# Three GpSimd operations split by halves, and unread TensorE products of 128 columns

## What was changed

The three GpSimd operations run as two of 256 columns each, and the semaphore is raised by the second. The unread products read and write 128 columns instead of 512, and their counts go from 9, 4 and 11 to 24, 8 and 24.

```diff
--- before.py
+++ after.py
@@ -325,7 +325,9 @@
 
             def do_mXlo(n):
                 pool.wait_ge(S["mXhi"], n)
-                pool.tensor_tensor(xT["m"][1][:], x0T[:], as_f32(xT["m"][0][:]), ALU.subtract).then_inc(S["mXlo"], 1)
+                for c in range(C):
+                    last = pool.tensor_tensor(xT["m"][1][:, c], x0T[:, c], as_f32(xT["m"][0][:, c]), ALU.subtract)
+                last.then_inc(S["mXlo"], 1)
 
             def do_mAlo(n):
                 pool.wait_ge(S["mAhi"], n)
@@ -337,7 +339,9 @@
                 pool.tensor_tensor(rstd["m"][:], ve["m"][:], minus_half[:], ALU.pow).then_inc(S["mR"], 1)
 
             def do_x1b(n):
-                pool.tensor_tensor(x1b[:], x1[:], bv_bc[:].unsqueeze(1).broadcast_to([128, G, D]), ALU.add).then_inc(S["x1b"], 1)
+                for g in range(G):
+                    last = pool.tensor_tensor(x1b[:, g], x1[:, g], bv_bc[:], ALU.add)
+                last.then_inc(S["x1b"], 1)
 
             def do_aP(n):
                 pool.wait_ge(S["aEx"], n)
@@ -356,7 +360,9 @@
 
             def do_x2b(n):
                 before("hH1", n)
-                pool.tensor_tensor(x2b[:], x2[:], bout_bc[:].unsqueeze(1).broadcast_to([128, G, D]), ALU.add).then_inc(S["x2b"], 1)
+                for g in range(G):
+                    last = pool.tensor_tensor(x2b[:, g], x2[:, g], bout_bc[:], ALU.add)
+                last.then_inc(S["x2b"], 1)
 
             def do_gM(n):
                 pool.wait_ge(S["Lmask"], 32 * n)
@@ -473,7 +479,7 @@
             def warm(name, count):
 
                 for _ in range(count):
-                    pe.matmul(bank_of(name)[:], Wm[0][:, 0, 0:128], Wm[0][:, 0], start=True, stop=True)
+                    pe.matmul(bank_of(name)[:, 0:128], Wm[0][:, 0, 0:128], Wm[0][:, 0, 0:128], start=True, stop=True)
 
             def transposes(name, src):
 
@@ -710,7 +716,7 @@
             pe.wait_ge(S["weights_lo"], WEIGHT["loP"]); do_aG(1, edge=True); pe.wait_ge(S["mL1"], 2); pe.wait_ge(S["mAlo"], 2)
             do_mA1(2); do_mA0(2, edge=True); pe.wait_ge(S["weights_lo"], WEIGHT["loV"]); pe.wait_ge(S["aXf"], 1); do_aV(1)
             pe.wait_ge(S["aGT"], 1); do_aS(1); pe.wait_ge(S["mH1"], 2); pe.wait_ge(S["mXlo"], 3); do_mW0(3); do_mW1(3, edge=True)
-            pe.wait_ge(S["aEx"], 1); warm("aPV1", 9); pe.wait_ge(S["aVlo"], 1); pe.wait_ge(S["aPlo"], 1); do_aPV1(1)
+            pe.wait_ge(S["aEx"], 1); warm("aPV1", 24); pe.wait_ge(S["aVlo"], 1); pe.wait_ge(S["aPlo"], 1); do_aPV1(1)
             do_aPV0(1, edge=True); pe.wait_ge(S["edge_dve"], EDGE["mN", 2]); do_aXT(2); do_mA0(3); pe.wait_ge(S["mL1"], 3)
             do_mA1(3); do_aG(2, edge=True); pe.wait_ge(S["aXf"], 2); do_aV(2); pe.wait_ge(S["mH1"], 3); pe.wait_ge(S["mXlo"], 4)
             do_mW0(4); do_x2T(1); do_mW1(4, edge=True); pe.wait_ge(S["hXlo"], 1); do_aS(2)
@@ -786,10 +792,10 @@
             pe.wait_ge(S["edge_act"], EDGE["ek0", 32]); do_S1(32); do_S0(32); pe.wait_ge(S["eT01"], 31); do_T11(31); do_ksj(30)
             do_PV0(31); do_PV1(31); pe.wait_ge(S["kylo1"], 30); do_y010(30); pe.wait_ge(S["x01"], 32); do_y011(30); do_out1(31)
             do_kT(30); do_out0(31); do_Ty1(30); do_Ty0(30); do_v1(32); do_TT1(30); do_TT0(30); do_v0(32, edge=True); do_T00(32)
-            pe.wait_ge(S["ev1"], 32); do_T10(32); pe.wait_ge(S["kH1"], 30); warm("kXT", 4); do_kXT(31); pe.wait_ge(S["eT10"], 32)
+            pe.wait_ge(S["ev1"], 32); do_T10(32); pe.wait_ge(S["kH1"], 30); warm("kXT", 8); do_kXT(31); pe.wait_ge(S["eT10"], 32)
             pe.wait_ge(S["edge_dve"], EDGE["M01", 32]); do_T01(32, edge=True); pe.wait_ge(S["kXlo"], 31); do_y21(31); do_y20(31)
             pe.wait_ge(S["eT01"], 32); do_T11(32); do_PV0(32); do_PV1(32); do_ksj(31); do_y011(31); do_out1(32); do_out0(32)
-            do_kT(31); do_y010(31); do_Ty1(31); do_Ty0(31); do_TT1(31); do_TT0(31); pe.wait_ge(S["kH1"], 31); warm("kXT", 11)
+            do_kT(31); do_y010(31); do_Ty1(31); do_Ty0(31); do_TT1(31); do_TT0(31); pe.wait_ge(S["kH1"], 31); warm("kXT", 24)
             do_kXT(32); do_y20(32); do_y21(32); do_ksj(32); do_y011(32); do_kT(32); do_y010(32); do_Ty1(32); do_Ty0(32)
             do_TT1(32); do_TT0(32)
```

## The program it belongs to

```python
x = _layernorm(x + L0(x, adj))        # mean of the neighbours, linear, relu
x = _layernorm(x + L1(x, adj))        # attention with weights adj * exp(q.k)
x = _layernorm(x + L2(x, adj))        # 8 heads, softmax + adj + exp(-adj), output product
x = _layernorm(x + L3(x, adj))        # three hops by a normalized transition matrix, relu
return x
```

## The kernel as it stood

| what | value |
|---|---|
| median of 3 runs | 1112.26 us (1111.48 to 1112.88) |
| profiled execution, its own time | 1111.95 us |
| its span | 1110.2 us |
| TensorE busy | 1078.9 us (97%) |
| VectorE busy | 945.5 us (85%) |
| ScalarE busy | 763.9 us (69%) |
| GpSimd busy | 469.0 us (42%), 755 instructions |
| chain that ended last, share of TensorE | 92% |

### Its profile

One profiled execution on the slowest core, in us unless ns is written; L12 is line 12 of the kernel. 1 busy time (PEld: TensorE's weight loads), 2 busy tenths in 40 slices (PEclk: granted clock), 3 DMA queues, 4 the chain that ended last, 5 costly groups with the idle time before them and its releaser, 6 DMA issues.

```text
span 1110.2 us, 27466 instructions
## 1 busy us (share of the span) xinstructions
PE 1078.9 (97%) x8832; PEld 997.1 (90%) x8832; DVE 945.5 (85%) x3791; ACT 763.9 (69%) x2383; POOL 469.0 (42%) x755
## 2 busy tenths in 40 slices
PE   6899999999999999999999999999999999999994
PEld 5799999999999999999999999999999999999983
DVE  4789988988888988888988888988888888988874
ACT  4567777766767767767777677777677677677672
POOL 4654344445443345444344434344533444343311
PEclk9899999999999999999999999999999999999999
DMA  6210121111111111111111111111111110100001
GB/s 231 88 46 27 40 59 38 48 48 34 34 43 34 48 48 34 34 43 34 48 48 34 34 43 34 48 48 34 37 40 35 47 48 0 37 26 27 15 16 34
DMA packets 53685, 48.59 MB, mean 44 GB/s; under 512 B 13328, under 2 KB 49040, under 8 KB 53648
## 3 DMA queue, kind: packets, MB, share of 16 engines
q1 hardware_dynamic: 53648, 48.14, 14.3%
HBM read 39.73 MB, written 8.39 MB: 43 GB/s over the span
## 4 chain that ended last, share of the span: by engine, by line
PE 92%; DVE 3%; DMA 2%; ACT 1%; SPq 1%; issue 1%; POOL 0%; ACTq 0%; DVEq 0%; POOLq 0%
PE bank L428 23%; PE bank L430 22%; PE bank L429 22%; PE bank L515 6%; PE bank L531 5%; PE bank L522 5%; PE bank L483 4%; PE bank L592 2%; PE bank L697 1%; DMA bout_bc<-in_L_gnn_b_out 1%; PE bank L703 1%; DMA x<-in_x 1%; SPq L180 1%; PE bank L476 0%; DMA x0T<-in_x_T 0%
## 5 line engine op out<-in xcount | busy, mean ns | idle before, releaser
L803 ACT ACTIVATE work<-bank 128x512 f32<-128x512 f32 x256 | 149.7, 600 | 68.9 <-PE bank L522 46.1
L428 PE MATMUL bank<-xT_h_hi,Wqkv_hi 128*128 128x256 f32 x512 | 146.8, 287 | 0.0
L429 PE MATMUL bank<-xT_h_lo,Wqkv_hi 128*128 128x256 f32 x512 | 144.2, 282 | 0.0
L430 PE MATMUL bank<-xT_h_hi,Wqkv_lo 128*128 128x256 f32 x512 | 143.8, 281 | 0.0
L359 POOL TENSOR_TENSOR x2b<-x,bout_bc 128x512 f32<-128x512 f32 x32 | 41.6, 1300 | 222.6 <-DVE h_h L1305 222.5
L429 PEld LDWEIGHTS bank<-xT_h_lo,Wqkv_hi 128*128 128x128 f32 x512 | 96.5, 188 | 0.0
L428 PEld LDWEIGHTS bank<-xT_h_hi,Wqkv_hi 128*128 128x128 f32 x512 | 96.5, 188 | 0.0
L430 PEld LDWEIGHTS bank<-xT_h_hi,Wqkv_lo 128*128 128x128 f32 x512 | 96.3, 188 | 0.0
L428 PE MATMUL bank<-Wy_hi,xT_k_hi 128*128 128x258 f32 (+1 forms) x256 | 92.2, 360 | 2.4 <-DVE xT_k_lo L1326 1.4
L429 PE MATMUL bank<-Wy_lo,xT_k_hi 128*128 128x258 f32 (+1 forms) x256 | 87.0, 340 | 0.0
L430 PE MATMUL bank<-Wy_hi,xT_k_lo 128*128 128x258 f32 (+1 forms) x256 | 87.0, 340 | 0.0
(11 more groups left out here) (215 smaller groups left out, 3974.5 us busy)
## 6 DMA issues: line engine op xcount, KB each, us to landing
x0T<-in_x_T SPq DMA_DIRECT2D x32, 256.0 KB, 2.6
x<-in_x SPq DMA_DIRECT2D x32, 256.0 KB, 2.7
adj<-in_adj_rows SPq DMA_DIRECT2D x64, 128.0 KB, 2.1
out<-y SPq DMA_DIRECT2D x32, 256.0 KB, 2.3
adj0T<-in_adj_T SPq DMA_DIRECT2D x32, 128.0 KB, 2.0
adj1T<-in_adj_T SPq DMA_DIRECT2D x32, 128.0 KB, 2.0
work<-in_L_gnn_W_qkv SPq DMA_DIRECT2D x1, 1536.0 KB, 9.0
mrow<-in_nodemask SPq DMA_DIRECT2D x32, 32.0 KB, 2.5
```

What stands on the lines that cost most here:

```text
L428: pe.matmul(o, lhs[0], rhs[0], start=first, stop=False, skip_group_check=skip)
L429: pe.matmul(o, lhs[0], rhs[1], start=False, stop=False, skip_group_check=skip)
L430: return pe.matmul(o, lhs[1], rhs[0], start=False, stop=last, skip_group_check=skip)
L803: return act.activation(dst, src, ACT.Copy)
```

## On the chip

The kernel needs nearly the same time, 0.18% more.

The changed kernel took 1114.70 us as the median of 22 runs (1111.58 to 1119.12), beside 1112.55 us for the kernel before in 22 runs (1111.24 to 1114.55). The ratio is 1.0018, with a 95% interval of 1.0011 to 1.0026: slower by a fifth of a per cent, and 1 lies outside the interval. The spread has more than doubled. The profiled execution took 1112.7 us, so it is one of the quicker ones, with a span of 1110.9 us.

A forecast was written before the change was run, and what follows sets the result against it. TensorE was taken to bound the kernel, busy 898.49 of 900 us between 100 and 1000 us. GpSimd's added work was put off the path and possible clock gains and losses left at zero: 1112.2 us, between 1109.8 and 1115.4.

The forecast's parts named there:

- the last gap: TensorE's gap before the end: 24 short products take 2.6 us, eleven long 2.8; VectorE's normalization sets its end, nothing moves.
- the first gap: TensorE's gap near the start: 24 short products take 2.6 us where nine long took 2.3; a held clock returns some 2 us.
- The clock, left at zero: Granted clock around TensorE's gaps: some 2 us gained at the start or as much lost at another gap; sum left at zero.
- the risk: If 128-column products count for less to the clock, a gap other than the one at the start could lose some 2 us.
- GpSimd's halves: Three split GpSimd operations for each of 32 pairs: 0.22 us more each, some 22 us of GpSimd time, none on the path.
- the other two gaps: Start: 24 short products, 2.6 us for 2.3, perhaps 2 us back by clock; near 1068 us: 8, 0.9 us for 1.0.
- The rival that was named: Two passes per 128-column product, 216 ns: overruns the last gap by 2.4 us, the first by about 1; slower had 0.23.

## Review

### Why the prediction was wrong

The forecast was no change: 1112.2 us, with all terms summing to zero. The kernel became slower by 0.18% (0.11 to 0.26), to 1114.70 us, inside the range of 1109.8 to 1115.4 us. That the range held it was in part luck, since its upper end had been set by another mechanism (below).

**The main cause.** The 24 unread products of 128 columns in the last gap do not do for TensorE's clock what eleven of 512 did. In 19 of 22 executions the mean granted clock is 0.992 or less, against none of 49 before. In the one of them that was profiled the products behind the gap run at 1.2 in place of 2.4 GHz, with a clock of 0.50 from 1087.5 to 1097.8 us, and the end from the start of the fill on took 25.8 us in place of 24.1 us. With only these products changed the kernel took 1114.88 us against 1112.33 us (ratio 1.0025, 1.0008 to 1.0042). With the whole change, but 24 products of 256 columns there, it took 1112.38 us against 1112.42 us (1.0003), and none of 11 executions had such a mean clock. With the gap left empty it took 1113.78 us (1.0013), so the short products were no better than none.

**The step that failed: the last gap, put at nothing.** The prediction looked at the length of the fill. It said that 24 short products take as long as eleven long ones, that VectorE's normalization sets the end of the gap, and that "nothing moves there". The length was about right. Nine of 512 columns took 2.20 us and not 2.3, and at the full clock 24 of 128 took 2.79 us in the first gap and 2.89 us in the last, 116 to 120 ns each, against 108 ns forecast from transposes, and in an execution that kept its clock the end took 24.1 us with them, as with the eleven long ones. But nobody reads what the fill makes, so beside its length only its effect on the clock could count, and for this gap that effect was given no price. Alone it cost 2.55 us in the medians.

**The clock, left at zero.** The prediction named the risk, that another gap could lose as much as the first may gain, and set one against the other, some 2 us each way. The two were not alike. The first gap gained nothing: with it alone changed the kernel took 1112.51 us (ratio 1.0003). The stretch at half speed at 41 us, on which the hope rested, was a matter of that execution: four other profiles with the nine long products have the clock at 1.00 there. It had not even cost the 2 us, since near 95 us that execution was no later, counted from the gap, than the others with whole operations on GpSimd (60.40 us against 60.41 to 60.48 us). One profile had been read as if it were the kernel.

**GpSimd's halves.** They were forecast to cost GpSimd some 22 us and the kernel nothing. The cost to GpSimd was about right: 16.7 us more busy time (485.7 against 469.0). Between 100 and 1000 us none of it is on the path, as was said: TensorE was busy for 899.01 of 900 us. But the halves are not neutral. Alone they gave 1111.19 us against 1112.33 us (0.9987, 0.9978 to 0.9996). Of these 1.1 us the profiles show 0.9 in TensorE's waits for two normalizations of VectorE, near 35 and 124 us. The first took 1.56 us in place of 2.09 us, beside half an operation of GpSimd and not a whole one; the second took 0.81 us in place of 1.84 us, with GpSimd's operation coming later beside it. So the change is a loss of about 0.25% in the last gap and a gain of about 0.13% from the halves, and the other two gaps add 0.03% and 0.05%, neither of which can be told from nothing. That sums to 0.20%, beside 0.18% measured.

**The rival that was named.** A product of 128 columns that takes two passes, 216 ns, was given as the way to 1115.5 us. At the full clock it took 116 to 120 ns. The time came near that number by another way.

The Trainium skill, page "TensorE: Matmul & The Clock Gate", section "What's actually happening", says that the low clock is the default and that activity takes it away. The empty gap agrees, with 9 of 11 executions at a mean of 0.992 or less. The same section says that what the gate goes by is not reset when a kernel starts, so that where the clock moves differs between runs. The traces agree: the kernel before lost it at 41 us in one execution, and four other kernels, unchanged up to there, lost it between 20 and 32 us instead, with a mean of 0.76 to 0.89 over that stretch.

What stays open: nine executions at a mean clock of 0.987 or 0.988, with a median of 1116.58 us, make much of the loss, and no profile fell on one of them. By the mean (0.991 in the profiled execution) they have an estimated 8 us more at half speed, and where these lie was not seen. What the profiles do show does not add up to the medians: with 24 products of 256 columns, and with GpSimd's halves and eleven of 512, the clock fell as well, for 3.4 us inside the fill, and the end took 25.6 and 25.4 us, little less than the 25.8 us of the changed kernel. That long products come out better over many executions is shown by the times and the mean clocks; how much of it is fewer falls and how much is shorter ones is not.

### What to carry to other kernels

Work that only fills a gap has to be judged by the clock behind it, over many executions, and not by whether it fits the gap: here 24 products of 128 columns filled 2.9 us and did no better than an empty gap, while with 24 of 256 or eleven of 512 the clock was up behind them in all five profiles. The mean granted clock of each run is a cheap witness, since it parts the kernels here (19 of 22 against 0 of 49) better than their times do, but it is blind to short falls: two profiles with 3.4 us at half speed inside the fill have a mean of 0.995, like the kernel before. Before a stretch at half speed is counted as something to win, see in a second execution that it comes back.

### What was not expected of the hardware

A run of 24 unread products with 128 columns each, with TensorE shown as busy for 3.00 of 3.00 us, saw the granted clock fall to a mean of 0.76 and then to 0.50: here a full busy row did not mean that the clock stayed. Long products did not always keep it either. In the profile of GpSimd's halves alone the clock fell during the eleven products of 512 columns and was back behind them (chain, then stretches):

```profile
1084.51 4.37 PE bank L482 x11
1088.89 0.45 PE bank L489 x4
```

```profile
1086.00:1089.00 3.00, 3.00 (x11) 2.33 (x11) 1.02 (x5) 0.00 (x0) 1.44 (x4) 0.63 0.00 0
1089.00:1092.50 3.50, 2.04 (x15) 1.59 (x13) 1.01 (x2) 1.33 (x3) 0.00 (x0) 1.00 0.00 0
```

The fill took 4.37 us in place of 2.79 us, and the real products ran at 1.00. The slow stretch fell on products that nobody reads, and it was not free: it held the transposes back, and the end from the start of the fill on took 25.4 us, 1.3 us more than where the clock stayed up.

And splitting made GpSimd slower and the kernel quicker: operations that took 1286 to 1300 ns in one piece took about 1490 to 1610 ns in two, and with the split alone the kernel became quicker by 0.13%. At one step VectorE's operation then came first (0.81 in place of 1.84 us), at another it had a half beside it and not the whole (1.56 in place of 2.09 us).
+===+
◆ THE TASK ◆
Which lines of the records hold the string "another"? Copy each one.

◆ REPLY ◆
- The clock, left at zero: Granted clock around TensorE's gaps: some 2 us gained at the start or as much lost at another gap; sum left at zero.
The forecast was no change: 1112.2 us, with all terms summing to zero. The kernel became slower by 0.18% (0.11 to 0.26), to 1114.70 us, inside the range of 1109.8 to 1115.4 us. That the range held it was in part luck, since its upper end had been set by another mechanism (below).
**The clock, left at zero.** The prediction named the risk, that another gap could lose as much as the first may gain, and set one against the other, some 2 us each way. The two were not alike. The first gap gained nothing: with it alone changed the kernel took 1112.51 us (ratio 1.0003). The stretch at half speed at 41 us, on which the hope rested, was a matter of that execution: four other profiles with the nine long products have the clock at 1.00 there. It had not even cost the 2 us, since near 95 us that execution was no later, counted from the gap, than the others with whole operations on GpSimd (60.40 us against 60.41 to 60.48 us). One profile had been read as if it were the kernel.
**The rival that was named.** A product of 128 columns that takes two passes, 216 ns, was given as the way to 1115.5 us. At the full clock it took 116 to 120 ns. The time came near that number by another way.
And splitting made GpSimd slower and the kernel quicker: operations that took 1286 to 1300 ns in one piece took about 1490 to 1610 ns in two, and with the split alone the kernel became quicker by 0.13%. At one step VectorE's operation then came first (0.81 in place of 1.84 us), at another it had a half beside it and not the whole (1.56 in place of 2.09 us).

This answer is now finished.